Gli accordi di Minsk cadono a Debaltsevo. La Russia piglia tutto

Gli accordi per un cessate il fuoco firmati a Minsk lo scorso 12 febbraio tra i leader di Russia, Germania, Francia e Ucraina, non sono durati che il tempo di un respiro. Già nella notte del 13 febbraio le autorità di Kiev denunciavano l’ingresso in Ucraina orientale di una colonna di cinquanta blindati provenienti dalla Russia. I timori, poi dimostratisi fondati, erano che si trattasse di rinforzi per le truppe filorusse concentrate nell’assedio di Debaltsevo, scenario degli scontri delle ultime settimane.
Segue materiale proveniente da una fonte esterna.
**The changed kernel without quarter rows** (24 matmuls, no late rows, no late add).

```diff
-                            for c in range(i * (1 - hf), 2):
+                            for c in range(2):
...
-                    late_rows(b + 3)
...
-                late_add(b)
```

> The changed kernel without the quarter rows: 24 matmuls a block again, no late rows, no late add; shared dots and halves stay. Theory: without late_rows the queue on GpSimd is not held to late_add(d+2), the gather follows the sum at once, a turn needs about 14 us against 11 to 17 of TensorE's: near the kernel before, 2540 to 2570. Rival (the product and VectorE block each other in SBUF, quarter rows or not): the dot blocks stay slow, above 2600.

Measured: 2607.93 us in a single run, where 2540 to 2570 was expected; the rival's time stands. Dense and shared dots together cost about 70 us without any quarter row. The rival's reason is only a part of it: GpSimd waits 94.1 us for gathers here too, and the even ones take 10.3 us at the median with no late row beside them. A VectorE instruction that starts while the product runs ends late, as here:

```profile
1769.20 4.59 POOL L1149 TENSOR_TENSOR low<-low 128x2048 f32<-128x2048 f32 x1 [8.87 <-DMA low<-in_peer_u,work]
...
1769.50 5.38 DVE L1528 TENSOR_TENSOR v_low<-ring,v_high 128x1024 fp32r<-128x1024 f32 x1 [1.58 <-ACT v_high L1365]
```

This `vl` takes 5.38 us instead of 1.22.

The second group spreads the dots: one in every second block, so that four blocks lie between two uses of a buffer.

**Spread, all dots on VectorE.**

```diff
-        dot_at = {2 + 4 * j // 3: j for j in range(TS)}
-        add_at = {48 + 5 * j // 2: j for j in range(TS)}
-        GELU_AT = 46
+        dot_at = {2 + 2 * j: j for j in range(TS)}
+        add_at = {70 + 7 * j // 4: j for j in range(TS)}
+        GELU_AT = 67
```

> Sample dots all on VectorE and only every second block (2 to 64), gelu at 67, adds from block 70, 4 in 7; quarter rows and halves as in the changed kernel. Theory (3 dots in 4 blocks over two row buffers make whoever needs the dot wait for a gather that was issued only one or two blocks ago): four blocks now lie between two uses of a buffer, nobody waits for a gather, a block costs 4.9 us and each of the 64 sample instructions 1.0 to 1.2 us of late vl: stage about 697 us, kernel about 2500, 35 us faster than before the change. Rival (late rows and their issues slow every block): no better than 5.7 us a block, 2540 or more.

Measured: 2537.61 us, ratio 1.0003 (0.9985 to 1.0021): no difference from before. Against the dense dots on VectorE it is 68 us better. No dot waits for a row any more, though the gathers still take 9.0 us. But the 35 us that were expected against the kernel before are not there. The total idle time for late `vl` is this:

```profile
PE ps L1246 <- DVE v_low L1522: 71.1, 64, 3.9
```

La tregua, che avrebbe dovuto entrare in vigore dalla mezzanotte del 15 febbraio, prevedeva un ritiro delle truppe da entrambe le parti per creare una zona di sicurezza (50 km nel caso di sistemi di artiglieria del calibro di 100 mm, e più di 140 km per i lanciarazzi) ma i separatisti hanno sostenuto che Debaltsevo non era compresa negli accordi di pace. Tuttavia, a leggere i documenti ufficiali diffusi in primo luogo dal Cremlino, questa eccezione agli accordi non compare da nessuna parte.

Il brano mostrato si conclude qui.